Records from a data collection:
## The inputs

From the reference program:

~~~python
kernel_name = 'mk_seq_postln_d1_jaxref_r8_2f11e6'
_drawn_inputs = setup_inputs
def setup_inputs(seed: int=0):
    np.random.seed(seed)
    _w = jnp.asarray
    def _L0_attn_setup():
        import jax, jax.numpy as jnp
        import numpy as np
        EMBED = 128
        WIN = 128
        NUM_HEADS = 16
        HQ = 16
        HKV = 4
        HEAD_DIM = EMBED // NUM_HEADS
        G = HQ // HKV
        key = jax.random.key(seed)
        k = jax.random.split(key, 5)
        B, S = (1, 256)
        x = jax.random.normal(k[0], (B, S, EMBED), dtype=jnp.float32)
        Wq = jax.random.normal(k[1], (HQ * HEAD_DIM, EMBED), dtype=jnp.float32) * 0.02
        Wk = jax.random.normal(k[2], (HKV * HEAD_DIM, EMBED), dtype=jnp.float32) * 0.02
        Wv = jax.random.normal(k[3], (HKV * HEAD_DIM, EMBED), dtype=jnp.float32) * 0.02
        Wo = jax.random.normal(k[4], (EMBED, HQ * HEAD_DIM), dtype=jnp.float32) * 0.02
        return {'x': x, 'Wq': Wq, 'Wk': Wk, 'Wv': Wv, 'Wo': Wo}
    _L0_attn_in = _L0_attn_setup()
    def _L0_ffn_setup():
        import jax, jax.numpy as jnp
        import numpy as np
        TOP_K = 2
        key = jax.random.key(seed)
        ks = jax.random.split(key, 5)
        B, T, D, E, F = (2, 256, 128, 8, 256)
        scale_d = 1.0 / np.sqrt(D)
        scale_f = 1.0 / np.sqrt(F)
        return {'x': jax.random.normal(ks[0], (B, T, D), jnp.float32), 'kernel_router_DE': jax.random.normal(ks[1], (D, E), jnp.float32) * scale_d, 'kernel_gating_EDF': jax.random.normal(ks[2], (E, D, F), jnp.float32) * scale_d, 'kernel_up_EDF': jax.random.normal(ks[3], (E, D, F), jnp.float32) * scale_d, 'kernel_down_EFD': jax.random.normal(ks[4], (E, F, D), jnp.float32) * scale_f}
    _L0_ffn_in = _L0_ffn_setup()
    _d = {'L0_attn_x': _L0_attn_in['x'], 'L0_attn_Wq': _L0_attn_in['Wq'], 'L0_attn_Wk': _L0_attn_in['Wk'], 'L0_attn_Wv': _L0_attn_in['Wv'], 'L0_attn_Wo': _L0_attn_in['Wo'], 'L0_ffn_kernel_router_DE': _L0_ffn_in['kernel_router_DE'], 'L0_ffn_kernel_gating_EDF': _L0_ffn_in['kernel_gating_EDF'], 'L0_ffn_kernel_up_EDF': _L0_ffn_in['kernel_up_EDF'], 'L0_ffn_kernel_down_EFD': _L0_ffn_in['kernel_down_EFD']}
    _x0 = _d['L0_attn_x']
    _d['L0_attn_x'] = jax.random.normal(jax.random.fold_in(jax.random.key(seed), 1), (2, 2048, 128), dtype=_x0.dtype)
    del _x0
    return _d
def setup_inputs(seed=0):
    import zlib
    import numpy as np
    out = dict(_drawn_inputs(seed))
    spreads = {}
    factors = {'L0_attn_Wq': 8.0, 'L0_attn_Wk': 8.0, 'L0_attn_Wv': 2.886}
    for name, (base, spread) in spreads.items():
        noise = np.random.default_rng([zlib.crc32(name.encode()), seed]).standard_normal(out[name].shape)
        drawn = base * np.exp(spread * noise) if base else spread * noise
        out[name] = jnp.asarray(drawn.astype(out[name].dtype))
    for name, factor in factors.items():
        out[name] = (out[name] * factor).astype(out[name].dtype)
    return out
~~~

INSTRUCTIONS TO FOLLOW: Every entry should be printed again exactly as it stands.

SOLUTION TO THE PROBLEM:
## The inputs

From the reference program:

~~~python
kernel_name = 'mk_seq_postln_d1_jaxref_r8_2f11e6'
_drawn_inputs = setup_inputs
def setup_inputs(seed: int=0):
    np.random.seed(seed)
    _w = jnp.asarray
    def _L0_attn_setup():
        import jax, jax.numpy as jnp
        import numpy as np
        EMBED = 128
        WIN = 128
        NUM_HEADS = 16
        HQ = 16
        HKV = 4
        HEAD_DIM = EMBED // NUM_HEADS
        G = HQ // HKV
        key = jax.random.key(seed)
        k = jax.random.split(key, 5)
        B, S = (1, 256)
        x = jax.random.normal(k[0], (B, S, EMBED), dtype=jnp.float32)
        Wq = jax.random.normal(k[1], (HQ * HEAD_DIM, EMBED), dtype=jnp.float32) * 0.02
        Wk = jax.random.normal(k[2], (HKV * HEAD_DIM, EMBED), dtype=jnp.float32) * 0.02
        Wv = jax.random.normal(k[3], (HKV * HEAD_DIM, EMBED), dtype=jnp.float32) * 0.02
        Wo = jax.random.normal(k[4], (EMBED, HQ * HEAD_DIM), dtype=jnp.float32) * 0.02
        return {'x': x, 'Wq': Wq, 'Wk': Wk, 'Wv': Wv, 'Wo': Wo}
    _L0_attn_in = _L0_attn_setup()
    def _L0_ffn_setup():
        import jax, jax.numpy as jnp
        import numpy as np
        TOP_K = 2
        key = jax.random.key(seed)
        ks = jax.random.split(key, 5)
        B, T, D, E, F = (2, 256, 128, 8, 256)
        scale_d = 1.0 / np.sqrt(D)
        scale_f = 1.0 / np.sqrt(F)
        return {'x': jax.random.normal(ks[0], (B, T, D), jnp.float32), 'kernel_router_DE': jax.random.normal(ks[1], (D, E), jnp.float32) * scale_d, 'kernel_gating_EDF': jax.random.normal(ks[2], (E, D, F), jnp.float32) * scale_d, 'kernel_up_EDF': jax.random.normal(ks[3], (E, D, F), jnp.float32) * scale_d, 'kernel_down_EFD': jax.random.normal(ks[4], (E, F, D), jnp.float32) * scale_f}
    _L0_ffn_in = _L0_ffn_setup()
    _d = {'L0_attn_x': _L0_attn_in['x'], 'L0_attn_Wq': _L0_attn_in['Wq'], 'L0_attn_Wk': _L0_attn_in['Wk'], 'L0_attn_Wv': _L0_attn_in['Wv'], 'L0_attn_Wo': _L0_attn_in['Wo'], 'L0_ffn_kernel_router_DE': _L0_ffn_in['kernel_router_DE'], 'L0_ffn_kernel_gating_EDF': _L0_ffn_in['kernel_gating_EDF'], 'L0_ffn_kernel_up_EDF': _L0_ffn_in['kernel_up_EDF'], 'L0_ffn_kernel_down_EFD': _L0_ffn_in['kernel_down_EFD']}
    _x0 = _d['L0_attn_x']
    _d['L0_attn_x'] = jax.random.normal(jax.random.fold_in(jax.random.key(seed), 1), (2, 2048, 128), dtype=_x0.dtype)
    del _x0
    return _d
def setup_inputs(seed=0):
    import zlib
    import numpy as np
    out = dict(_drawn_inputs(seed))
    spreads = {}
    factors = {'L0_attn_Wq': 8.0, 'L0_attn_Wk': 8.0, 'L0_attn_Wv': 2.886}
    for name, (base, spread) in spreads.items():
        noise = np.random.default_rng([zlib.crc32(name.encode()), seed]).standard_normal(out[name].shape)
        drawn = base * np.exp(spread * noise) if base else spread * noise
        out[name] = jnp.asarray(drawn.astype(out[name].dtype))
    for name, factor in factors.items():
        out[name] = (out[name] * factor).astype(out[name].dtype)
    return out
~~~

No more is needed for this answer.